"Devil’s Work, Part One: Sacrifice”
Writer: Judd Winick
Artists: Tom Raney (p), Sean Parsons (i)
Publisher: DC Comics
Timothy Karnes is one of the most dangerous villains on the planet; his only problem is that he can’t speak the magic word that turns him from an 89 pound weakling into the demonic Sabbac - that won’t matter anymore.
Outsiders #8 begins by introducing us to grade-school teacher Angela Cooper, one of 36 bus passengers about to die in one of three satanic rituals to revive the power of Sabbac. Rarely do the victims of comic-book villains receive such an introduction, and by doing so Winick gives a voice to a character that serves only as cannon fodder, but casts a more evil light upon the villains that commit this heinous act.

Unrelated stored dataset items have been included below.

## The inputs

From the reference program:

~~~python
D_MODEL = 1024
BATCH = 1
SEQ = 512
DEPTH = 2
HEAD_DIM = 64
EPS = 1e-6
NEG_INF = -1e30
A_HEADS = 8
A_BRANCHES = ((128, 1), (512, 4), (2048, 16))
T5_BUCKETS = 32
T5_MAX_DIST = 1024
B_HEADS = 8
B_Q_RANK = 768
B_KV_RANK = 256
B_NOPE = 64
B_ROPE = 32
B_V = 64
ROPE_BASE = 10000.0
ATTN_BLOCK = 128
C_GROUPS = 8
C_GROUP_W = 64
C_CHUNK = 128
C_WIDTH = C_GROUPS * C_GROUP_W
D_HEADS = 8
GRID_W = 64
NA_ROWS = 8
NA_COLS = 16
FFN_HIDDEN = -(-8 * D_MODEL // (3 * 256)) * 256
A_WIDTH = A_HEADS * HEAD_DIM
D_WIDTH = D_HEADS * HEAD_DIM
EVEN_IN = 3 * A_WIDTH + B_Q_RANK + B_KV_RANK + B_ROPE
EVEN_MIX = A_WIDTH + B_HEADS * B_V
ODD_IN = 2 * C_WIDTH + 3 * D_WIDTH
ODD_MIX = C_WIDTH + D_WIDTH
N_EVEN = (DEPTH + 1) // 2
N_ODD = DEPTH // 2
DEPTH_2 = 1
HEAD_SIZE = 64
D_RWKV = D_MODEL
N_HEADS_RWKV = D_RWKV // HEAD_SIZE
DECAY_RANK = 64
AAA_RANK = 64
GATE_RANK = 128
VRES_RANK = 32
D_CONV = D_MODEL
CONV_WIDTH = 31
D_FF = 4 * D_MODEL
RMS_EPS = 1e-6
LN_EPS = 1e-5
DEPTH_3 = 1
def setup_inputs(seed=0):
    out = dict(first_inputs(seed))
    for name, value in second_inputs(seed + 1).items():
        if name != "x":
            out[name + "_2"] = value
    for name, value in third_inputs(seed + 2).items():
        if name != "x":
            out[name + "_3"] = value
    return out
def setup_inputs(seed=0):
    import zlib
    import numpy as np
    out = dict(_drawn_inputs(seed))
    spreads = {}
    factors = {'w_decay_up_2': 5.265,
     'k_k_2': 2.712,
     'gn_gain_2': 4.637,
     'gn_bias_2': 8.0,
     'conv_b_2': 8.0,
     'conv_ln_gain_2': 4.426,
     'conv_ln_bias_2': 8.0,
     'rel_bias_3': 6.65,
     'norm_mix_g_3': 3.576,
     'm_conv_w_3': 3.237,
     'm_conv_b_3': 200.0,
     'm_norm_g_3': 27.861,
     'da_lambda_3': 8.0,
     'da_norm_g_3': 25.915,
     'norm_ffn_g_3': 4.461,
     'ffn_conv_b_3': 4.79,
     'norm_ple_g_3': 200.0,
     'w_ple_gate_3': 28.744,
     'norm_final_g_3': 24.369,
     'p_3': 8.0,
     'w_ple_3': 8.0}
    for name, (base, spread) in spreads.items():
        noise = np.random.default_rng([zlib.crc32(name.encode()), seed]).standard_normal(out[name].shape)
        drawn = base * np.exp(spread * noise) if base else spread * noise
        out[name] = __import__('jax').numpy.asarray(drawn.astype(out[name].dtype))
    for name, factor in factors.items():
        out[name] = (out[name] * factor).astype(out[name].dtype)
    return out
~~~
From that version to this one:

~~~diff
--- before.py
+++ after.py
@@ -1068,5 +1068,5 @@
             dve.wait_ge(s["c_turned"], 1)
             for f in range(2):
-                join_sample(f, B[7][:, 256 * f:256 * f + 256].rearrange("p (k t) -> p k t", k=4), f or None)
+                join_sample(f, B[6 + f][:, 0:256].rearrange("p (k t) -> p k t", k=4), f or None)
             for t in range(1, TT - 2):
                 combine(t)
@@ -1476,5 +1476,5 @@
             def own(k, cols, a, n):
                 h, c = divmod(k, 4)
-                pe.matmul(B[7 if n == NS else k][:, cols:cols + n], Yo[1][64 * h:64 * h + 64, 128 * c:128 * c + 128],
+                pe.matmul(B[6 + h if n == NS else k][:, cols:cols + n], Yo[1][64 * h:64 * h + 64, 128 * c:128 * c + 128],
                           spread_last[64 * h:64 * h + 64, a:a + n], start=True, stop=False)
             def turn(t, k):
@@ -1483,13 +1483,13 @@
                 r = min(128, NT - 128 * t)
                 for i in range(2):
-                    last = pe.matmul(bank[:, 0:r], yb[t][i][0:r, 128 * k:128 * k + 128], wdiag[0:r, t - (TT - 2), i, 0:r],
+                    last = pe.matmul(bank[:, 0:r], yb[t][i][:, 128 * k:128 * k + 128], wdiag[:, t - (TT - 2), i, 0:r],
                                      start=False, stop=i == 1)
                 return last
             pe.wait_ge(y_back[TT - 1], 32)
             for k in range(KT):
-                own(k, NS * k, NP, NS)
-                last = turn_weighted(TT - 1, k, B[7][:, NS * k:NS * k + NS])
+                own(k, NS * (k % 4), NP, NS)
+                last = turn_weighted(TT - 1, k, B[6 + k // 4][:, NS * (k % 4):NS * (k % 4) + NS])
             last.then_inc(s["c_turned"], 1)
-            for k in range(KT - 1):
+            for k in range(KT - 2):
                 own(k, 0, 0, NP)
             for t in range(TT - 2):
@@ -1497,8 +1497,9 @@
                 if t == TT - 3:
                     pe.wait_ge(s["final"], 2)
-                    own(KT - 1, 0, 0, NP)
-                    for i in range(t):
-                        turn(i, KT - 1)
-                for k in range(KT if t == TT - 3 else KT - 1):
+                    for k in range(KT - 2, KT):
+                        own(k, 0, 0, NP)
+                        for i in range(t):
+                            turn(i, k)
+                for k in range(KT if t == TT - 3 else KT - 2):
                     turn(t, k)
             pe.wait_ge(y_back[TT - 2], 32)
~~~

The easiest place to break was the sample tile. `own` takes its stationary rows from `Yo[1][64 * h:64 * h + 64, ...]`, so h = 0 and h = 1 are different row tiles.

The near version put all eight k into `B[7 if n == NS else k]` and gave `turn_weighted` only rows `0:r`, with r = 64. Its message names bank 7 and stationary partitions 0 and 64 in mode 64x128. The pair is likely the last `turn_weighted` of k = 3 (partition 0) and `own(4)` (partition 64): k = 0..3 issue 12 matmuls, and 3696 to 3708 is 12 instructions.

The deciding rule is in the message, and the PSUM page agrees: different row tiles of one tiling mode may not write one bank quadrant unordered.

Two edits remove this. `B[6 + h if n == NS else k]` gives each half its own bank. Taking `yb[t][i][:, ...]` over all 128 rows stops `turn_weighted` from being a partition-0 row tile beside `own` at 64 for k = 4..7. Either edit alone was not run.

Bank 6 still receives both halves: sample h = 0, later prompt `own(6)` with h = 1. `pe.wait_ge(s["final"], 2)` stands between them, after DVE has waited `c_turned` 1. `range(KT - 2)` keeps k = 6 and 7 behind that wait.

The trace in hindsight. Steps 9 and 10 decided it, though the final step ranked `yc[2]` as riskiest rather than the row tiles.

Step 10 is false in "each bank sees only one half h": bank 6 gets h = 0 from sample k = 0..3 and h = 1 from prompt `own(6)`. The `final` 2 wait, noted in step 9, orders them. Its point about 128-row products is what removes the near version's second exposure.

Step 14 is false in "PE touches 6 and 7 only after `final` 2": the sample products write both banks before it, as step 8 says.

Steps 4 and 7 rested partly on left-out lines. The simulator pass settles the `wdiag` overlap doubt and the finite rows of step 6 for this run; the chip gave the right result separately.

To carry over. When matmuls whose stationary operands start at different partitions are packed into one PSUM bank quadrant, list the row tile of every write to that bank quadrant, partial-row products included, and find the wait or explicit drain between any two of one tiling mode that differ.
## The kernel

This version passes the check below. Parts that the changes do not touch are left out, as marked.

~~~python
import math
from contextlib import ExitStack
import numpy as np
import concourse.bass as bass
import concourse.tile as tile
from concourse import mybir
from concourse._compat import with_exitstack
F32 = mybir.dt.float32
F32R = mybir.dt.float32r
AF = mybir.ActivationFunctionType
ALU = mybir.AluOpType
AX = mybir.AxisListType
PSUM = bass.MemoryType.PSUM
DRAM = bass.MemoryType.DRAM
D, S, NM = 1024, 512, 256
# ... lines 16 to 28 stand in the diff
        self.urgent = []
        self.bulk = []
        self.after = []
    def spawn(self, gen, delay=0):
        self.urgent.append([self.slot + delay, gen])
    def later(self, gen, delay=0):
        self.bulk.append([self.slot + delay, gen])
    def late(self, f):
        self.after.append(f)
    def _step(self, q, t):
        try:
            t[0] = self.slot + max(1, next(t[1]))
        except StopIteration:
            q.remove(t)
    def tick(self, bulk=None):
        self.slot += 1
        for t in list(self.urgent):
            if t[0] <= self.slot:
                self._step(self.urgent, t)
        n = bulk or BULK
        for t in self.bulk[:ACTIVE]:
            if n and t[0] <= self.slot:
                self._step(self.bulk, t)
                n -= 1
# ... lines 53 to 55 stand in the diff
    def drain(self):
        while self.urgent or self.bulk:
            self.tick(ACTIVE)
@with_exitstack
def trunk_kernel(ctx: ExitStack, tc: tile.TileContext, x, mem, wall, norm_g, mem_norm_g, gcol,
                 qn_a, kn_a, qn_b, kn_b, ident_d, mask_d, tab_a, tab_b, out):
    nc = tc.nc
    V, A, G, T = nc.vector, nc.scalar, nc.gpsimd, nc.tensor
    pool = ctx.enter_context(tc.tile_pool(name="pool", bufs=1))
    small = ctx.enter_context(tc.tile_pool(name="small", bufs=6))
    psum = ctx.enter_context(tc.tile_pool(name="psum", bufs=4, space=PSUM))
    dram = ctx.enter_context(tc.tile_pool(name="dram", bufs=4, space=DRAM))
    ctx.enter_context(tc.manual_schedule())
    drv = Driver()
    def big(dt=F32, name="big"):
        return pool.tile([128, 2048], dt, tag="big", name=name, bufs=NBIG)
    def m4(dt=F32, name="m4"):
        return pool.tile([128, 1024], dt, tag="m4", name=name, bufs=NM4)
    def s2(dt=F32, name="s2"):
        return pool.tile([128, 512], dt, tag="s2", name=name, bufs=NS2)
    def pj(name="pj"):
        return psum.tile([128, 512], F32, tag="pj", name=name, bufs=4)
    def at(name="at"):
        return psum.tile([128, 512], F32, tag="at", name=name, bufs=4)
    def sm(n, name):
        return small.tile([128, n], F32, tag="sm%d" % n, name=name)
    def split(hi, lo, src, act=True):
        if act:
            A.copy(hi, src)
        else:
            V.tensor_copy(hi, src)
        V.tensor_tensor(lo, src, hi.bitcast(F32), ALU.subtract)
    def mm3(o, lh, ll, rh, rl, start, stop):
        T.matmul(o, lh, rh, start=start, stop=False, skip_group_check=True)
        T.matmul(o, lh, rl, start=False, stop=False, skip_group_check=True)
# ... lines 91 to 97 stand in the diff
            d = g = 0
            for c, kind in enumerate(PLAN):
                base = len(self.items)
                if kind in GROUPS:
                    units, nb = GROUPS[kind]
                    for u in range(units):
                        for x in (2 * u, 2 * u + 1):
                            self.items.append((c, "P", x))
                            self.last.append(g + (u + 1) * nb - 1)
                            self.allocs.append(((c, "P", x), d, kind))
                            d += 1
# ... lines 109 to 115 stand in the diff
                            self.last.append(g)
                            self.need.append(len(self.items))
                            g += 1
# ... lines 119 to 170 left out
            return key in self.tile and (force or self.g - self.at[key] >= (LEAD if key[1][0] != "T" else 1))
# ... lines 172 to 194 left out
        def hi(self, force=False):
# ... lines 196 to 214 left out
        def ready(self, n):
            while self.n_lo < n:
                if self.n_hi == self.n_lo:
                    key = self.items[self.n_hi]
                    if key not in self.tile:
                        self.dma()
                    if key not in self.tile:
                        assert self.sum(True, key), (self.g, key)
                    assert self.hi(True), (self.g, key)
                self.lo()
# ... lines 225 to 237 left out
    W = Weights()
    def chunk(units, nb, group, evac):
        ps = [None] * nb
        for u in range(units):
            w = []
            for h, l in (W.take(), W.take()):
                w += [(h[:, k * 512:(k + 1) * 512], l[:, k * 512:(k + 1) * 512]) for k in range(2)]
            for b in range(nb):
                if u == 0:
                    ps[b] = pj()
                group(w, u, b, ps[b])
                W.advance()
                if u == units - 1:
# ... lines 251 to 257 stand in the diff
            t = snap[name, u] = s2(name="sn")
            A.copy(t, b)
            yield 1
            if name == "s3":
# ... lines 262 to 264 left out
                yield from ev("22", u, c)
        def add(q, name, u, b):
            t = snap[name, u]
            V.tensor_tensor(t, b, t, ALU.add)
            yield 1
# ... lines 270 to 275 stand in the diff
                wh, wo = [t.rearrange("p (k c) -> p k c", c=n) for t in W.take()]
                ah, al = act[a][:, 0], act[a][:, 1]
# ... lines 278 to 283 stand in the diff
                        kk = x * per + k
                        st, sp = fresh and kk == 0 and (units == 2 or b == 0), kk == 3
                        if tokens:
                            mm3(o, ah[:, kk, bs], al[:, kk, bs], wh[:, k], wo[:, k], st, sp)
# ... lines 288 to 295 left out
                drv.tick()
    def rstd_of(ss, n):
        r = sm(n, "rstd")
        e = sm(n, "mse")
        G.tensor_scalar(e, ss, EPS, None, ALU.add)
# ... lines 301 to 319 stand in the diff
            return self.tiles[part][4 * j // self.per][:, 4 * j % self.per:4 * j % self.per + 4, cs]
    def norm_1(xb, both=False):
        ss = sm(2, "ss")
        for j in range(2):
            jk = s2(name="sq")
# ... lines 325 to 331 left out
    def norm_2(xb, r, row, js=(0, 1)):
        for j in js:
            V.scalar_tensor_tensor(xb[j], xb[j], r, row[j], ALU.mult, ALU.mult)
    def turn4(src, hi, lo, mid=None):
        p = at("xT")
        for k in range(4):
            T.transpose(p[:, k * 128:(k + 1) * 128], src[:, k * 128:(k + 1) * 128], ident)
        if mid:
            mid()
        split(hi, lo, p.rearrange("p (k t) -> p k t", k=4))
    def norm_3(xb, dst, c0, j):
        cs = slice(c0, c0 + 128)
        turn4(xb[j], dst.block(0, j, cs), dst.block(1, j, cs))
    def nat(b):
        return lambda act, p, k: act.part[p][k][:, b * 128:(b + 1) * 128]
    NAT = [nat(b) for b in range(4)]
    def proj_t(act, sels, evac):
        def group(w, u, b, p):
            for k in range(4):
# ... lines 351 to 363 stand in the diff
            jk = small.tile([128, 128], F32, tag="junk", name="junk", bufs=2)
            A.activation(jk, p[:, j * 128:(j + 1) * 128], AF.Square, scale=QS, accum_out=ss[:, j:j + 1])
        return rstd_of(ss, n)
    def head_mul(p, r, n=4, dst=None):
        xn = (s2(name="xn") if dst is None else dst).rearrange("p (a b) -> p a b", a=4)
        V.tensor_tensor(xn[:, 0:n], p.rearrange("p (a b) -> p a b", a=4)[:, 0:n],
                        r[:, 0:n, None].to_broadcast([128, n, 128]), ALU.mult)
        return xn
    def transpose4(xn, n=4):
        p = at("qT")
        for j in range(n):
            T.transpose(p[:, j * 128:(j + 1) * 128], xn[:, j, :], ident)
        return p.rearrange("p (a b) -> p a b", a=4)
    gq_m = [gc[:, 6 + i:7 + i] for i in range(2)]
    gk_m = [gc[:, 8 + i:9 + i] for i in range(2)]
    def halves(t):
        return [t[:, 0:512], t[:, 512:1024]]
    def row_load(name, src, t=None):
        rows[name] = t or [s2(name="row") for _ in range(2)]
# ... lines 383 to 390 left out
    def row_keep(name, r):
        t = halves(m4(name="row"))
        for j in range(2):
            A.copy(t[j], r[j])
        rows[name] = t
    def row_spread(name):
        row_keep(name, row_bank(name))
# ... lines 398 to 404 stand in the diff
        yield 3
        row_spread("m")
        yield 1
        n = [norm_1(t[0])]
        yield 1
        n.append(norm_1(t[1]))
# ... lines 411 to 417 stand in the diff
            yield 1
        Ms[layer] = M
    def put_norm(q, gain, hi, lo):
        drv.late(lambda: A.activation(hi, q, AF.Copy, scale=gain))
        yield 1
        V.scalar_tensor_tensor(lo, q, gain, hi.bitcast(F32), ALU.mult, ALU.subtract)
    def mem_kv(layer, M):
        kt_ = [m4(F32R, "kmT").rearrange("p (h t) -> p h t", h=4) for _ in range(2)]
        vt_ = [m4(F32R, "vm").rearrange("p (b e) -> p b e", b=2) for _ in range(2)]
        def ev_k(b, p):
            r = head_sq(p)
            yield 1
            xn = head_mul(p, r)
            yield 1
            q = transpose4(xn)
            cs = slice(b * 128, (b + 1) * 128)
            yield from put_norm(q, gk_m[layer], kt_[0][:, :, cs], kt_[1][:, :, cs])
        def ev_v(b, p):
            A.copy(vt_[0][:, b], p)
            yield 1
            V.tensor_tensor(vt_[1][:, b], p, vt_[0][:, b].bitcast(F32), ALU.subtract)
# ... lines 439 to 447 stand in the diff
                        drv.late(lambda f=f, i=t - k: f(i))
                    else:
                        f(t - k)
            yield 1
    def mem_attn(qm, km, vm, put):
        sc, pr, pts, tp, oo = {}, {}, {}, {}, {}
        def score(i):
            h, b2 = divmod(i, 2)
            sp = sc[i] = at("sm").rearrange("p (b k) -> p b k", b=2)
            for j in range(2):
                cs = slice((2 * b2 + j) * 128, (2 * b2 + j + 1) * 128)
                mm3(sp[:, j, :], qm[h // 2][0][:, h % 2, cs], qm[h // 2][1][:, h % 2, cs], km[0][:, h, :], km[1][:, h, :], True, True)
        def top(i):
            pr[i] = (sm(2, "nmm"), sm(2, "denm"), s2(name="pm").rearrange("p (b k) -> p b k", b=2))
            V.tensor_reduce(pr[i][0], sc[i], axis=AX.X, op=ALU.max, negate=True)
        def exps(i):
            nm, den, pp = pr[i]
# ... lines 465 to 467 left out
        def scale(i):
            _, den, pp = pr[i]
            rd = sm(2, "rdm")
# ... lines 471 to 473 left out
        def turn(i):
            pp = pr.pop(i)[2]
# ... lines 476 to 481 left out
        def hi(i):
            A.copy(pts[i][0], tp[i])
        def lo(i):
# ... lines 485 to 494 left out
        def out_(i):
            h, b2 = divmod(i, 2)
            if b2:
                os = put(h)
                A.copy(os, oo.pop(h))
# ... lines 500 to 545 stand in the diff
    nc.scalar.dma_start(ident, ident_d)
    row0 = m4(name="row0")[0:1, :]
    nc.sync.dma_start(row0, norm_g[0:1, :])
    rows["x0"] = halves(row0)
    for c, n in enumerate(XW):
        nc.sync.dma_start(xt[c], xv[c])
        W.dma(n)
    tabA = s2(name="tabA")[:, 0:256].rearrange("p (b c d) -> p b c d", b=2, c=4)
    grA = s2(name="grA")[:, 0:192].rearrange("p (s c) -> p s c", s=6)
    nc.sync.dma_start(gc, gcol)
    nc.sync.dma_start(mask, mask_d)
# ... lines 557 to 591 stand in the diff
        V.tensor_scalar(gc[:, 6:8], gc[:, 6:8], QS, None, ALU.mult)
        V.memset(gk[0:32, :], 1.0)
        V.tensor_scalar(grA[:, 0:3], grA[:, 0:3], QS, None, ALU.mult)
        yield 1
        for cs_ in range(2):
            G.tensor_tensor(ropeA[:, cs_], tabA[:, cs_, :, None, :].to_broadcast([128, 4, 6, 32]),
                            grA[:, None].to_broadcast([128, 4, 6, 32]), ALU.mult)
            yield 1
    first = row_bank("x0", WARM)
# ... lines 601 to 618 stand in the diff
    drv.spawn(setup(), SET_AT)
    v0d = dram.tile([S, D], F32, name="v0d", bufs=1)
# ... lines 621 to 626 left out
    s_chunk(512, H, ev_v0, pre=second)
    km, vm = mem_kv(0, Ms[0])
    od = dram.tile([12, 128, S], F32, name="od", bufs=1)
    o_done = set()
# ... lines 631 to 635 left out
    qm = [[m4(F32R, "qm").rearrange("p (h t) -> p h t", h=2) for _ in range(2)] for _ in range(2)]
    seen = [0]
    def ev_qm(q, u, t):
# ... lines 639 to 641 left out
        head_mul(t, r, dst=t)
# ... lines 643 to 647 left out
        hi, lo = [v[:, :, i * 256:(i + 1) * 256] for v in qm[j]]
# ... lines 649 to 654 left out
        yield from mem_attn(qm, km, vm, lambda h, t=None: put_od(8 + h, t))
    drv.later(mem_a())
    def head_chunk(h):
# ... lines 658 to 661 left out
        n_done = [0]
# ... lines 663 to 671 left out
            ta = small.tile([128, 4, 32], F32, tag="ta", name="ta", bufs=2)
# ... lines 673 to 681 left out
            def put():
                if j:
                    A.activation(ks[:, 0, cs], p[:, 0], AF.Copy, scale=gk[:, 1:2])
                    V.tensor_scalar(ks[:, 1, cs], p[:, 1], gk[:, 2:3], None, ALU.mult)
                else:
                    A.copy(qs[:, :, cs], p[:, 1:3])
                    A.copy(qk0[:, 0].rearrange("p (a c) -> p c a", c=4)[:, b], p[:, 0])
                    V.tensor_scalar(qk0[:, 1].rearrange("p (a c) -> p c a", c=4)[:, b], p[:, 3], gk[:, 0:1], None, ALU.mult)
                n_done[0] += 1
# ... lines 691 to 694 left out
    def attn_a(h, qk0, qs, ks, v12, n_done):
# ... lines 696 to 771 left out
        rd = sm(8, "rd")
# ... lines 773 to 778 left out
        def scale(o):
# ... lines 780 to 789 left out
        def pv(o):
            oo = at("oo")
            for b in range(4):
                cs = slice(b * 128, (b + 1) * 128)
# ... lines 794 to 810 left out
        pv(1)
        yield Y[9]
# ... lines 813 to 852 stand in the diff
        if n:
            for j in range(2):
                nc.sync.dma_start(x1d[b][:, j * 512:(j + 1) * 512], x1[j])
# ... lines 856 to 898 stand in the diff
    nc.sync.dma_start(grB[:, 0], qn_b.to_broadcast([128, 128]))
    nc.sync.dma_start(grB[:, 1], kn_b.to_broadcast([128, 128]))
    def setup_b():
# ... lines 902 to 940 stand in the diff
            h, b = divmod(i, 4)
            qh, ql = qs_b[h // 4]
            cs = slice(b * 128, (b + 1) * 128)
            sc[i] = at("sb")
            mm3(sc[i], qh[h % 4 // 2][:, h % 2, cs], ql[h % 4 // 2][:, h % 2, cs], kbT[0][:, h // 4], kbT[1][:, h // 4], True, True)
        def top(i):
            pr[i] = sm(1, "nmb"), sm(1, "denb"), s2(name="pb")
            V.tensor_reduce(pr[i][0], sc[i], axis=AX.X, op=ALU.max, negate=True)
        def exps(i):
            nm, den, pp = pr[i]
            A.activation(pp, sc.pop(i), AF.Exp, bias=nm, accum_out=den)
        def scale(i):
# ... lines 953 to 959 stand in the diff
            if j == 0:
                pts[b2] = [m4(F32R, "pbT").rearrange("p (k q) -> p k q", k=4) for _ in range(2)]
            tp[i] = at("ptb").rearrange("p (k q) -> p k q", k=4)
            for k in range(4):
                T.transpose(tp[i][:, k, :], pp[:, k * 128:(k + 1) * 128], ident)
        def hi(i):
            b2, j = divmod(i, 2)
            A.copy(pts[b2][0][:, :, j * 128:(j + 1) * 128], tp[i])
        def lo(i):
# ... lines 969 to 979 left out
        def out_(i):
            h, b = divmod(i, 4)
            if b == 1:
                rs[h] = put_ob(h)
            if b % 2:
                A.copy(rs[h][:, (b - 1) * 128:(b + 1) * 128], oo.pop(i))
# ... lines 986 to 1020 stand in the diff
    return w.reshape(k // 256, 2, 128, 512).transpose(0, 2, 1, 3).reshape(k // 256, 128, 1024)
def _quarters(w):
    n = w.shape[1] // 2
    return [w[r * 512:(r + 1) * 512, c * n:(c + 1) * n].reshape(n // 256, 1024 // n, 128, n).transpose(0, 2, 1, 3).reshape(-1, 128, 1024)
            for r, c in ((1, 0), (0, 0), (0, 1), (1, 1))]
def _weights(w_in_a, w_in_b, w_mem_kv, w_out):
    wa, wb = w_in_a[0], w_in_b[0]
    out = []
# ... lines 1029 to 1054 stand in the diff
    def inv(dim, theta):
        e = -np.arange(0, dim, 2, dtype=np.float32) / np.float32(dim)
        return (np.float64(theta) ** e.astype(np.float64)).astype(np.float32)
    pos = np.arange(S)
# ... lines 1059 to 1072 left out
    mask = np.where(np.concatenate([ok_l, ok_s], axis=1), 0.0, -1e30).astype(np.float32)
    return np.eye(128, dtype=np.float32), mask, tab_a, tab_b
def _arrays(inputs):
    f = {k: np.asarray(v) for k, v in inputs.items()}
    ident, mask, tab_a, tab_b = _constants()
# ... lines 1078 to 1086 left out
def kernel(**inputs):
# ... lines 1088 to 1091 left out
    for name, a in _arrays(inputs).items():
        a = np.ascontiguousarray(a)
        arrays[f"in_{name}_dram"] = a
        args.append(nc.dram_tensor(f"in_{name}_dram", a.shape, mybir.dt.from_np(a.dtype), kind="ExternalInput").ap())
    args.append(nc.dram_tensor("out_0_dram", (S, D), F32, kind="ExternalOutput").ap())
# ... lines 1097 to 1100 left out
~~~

As for the rest of Outsiders, Judd Winick takes largely second-tier and no-tier characters (because they have appeared largely nowhere other than this title) and gives them voices that are fun, believable and interesting. I guess it was that year Winick spent in San Francisco learning about group dynamics, but I digress. The interaction between Indigo and Metamorpho (or whatever name he will eventually decide upon, given that Rex Mason is the original Metamorpho) has a romantic quality reminiscent of teenagers living in a more innocent era. On the other hand the barbs thrown between Nightwing and Huntress (chosen by Arsenal to fill in while he recovers from gunshot wounds) are far removed from innocence. Another aspect I have enjoyed about Winick’s writing is his choice of an overwhelmingly female cast of heroes who could hand most male heroes or villains their stones on a platter, Huntress included, as the Tattooed Man learned to his dentist’s dismay. I often wondered where superheroes and villains go for dental work after so many tooth-loosening battles.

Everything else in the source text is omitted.